Other students are in awe of you but that places expectations on you unintentionally. Dux isn't everything. Achieving enough to continue on with your chosen career path is the goal. These friends are immature and there isn't much you can do about that, we all have to tolerate parts of friends in order to remain friends. We all have faults.

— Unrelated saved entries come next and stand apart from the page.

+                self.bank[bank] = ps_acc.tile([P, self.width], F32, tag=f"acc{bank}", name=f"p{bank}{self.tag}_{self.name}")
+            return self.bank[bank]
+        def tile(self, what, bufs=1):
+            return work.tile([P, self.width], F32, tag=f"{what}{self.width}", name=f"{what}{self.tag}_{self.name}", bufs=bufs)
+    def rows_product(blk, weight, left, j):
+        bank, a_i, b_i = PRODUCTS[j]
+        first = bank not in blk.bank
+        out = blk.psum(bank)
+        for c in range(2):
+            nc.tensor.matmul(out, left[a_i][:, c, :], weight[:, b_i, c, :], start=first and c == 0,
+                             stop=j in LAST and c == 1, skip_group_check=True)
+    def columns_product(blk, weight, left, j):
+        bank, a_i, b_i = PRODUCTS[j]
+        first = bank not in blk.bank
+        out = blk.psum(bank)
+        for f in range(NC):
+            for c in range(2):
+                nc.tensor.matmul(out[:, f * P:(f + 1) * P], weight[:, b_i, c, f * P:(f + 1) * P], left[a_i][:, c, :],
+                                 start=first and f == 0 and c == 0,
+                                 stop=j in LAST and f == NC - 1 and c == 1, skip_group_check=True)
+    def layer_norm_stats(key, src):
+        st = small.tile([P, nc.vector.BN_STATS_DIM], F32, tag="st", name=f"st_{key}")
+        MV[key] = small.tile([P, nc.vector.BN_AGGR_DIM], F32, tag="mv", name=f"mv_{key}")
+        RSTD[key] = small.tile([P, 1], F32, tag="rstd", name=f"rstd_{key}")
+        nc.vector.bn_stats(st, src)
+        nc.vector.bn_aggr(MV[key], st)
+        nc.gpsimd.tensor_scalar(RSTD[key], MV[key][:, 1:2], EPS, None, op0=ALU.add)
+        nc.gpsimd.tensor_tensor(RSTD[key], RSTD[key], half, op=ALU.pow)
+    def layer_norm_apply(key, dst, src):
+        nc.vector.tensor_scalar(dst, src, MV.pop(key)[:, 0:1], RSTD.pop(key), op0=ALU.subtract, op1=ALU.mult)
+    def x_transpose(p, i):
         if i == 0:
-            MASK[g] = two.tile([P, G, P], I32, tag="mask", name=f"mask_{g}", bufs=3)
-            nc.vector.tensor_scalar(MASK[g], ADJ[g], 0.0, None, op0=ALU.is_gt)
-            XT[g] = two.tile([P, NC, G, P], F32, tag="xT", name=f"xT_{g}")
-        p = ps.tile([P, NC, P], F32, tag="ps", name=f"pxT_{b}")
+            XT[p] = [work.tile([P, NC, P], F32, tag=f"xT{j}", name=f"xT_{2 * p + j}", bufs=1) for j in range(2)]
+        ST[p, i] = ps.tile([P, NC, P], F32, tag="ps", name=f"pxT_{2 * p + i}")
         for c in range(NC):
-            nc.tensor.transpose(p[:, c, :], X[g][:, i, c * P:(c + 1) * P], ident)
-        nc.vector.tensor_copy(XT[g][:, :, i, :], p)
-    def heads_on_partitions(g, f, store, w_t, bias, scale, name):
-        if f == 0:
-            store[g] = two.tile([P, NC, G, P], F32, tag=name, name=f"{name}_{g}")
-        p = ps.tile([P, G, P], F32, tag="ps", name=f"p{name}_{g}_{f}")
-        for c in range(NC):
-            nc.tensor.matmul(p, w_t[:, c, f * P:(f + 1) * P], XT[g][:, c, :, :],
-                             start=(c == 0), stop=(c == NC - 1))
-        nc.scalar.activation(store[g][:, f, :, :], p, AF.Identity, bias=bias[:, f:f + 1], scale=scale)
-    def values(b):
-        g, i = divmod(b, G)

The only other thing I can suggest due to your anxiety is to allow your anxiety to come and go and when it goes then study well and be active, when it arrives allow yourself to slip a little, lessen your demands on yourself. This ebb and flow is best because you wont then expect a lot of yourself when you are anxious and down. It is a form of accepting yourself for who you are.

Google

Topic: depression, the timing of motivation- beyondblue

Topic: Accepting yourself, the frog and the scorpion- beyondblue

Topic: worry worry worry- beyondblue

Repost anytime in those threads or here. Thanks for being frank and honest.

Tony WK

Hi MsPurple

Thank you so much for replying, it means a lot to me to know that i’m not alone in my feelings.

I don’t really know what I was expecting when I decided to write here, but getting a response has lifted my spirits so much, so thank you.

I was a little curious as to whether you still feel those expectations and the burden they come with or if it’s just something that you went through.

I just want to thank you again for the advice and I’ll try to aim for my best more often than aiming for THE best.

Thanks, FeralRabbit

Hi White Knight,

Thank you so much for the advice that you were able to give, every piece that I can get is helpful.

Your advice on timing my productivity and letting myself go a little bit when I’m struggling really intrigued me. It’s definitely worth a try at least, so thank you for that.

My self-consciousness isn’t the most concerning aspect of my life to me, because, while I’m not confident or happy with the way I look, I know it’s all skin deep. I might talk to my GP about the pimples though. Maybe it’ll just make it that little bit easier.

Overall, thank you so much for your response and advice.